The expenses most people associate with homeownership—mortgage payments, home insurance, maintenance and repairs—are not directly included in measures of inflation.
Instead, the government measures property inflation for owners by determining how much it would cost to rent a similar home. This concept is called owner equivalent rent. (The idea is that this measures the value of the “service” of providing a home, as opposed to the investment gains that come from owning a home.)
The rental and ownership measures typically move together because they are based on the same underlying data – the survey of thousands of rental units. However, when calculating ownership, the Department of Labor places greater emphasis on houses that are comparable to condominiums. This means that if different types of housing behave differently, the two measures may differ from each other.
That could happen now, some economists say. The housing construction boom has led to falling rents in many cities in recent years. However, single-family homes remain in short supply as millions of millennials reach the point where they want more space. This drives up the cost of homes for both buyers and renters. And since most homeowners live in single-family homes, single-family homes play an outsized role in determining owners' rent.
“There's more heat behind single-family homes, and there's a very good case to be made as to why that heat will continue,” said Skylar Olsen, chief economist at Zillow.
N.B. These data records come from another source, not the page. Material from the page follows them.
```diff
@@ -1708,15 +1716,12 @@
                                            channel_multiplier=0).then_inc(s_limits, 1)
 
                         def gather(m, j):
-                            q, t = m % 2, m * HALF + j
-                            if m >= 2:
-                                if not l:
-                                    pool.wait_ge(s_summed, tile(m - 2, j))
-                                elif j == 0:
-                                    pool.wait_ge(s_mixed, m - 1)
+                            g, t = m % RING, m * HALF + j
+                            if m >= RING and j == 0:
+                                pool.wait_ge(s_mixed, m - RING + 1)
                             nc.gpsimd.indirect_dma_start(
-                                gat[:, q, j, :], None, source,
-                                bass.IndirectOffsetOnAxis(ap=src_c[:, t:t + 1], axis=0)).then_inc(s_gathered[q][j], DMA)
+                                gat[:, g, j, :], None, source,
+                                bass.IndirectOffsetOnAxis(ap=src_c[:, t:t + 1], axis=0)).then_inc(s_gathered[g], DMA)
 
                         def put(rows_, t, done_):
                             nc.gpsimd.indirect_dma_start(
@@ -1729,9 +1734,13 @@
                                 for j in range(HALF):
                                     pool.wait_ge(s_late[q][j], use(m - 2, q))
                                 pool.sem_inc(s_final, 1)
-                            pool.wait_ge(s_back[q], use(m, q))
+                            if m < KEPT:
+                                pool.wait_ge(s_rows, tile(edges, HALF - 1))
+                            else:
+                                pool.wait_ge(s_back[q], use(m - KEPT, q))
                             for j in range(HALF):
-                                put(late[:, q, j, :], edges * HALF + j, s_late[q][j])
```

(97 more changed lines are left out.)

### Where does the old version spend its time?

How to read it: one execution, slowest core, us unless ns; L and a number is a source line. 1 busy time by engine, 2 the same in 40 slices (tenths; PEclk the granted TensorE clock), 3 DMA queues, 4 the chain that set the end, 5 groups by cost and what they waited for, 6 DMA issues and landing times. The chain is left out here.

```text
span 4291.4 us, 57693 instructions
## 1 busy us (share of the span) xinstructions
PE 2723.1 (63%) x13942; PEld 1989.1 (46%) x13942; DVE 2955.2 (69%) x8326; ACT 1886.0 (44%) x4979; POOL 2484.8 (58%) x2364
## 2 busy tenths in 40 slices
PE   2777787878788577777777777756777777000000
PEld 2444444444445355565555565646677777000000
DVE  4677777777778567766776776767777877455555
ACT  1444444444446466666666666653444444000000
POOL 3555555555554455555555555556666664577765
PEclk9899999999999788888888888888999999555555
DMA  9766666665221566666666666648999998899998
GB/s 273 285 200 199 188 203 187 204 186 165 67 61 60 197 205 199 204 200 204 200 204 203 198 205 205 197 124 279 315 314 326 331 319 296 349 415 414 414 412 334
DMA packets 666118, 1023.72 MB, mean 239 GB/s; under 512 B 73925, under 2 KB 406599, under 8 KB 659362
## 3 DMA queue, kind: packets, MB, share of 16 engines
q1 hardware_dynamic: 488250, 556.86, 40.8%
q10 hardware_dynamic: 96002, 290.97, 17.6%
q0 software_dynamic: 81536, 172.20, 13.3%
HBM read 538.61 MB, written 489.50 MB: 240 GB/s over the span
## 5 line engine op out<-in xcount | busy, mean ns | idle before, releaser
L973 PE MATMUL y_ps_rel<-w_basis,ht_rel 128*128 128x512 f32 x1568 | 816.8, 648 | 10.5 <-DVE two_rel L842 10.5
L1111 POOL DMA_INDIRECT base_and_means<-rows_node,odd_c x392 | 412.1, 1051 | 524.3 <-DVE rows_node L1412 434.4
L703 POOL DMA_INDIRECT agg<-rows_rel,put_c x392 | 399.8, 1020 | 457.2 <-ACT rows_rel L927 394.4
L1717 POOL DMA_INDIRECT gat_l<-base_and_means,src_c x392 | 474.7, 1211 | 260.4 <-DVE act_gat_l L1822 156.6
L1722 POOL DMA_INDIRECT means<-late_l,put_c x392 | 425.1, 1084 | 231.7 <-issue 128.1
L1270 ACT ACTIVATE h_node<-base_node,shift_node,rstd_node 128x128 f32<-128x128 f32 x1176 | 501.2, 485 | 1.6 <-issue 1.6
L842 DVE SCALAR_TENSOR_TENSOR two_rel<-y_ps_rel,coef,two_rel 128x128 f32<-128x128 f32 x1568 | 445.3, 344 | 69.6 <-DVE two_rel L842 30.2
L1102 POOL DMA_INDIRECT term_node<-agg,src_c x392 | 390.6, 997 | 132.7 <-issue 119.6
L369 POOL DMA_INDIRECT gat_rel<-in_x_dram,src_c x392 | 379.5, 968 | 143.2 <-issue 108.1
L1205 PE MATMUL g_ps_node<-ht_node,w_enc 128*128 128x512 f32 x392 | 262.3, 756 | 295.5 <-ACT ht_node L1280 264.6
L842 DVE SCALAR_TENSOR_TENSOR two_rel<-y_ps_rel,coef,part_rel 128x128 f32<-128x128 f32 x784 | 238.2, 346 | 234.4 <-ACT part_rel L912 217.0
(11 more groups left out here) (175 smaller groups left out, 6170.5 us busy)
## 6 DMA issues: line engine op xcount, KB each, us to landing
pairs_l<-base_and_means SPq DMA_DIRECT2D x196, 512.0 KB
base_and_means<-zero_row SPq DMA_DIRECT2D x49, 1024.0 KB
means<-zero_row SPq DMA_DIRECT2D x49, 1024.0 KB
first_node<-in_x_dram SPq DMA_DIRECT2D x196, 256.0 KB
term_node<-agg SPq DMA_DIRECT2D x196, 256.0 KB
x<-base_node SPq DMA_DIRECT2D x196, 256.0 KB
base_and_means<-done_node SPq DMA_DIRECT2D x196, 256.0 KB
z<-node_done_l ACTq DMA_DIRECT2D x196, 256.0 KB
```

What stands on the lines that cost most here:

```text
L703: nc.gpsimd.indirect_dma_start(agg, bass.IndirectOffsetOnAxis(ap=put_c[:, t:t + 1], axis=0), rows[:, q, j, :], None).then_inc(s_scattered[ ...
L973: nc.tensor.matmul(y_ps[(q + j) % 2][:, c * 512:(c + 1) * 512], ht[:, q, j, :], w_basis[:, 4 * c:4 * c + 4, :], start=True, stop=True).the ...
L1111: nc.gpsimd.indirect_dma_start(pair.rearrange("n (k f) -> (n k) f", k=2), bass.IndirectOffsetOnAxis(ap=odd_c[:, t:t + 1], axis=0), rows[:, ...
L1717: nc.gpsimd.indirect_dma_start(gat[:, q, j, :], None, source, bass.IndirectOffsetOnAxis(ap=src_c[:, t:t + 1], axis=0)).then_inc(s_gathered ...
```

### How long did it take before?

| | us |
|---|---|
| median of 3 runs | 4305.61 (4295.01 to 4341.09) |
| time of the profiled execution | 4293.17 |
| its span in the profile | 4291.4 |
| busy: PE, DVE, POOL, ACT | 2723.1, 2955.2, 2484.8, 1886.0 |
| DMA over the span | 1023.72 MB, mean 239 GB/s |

A coincidence or something more?
Other economists doubt that January's rise in inflation represents the start of a more sustainable trend. Rents for single-family homes have been exceeding rents for apartments for some time, but only recently have inflation rates for owners and renters diverged. That suggests the January data was a fluke, argued Omair Sharif, founder of Inflation Insights, an economic research firm.
“Monthly data in general can be choppy,” Mr Sharif said. The good news in the report, he said, is that rental growth has finally started to cool, making him more confident that the long-awaited slowdown is starting to show in the official data.
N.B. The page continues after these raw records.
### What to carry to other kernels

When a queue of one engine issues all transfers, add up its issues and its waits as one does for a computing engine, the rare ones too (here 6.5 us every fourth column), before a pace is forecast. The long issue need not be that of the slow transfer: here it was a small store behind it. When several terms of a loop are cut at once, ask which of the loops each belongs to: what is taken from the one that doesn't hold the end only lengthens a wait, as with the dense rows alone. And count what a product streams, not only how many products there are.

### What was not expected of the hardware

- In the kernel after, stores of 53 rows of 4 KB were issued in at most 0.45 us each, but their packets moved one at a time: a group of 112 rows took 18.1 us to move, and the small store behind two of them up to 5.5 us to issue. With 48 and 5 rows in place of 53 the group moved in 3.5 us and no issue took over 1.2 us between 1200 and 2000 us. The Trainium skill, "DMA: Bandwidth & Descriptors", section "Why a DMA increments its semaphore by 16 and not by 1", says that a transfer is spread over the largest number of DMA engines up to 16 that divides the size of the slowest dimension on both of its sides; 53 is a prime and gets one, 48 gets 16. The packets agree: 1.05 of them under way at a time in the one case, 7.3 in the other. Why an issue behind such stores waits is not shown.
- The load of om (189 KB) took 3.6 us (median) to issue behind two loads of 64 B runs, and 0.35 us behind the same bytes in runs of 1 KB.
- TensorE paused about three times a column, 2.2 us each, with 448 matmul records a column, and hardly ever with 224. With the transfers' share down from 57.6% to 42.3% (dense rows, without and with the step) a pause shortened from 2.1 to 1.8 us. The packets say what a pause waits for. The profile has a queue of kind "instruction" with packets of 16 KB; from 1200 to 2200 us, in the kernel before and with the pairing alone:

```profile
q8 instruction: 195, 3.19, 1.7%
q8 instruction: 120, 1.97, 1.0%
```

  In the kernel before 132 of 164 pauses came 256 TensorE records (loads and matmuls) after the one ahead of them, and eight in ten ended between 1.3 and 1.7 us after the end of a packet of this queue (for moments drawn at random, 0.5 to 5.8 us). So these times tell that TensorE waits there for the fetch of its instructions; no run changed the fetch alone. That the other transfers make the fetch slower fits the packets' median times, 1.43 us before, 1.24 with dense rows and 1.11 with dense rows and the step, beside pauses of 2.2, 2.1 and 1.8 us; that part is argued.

However, this conclusion is far from certain. Before the pandemic, there were largely consistent stories emerging in various parts of the housing market: rents for apartments rose at about the same rate as those for single-family homes, for example.
But the pandemic disrupted that balance, driving rents up in some places and down in others and disrupting the relationships between the different measures. That makes it difficult to say for sure when and by how much official data will cool – which could make the Fed more cautious as it considers rate cuts, said Sarah House, senior economist at Wells Fargo.
“Right now they still believe there is a lot of inflation relief in the pipeline, but that will temper their optimism,” she said, referring to Fed officials. “You have to think about where the property will actually end up and how long it will take to get there.”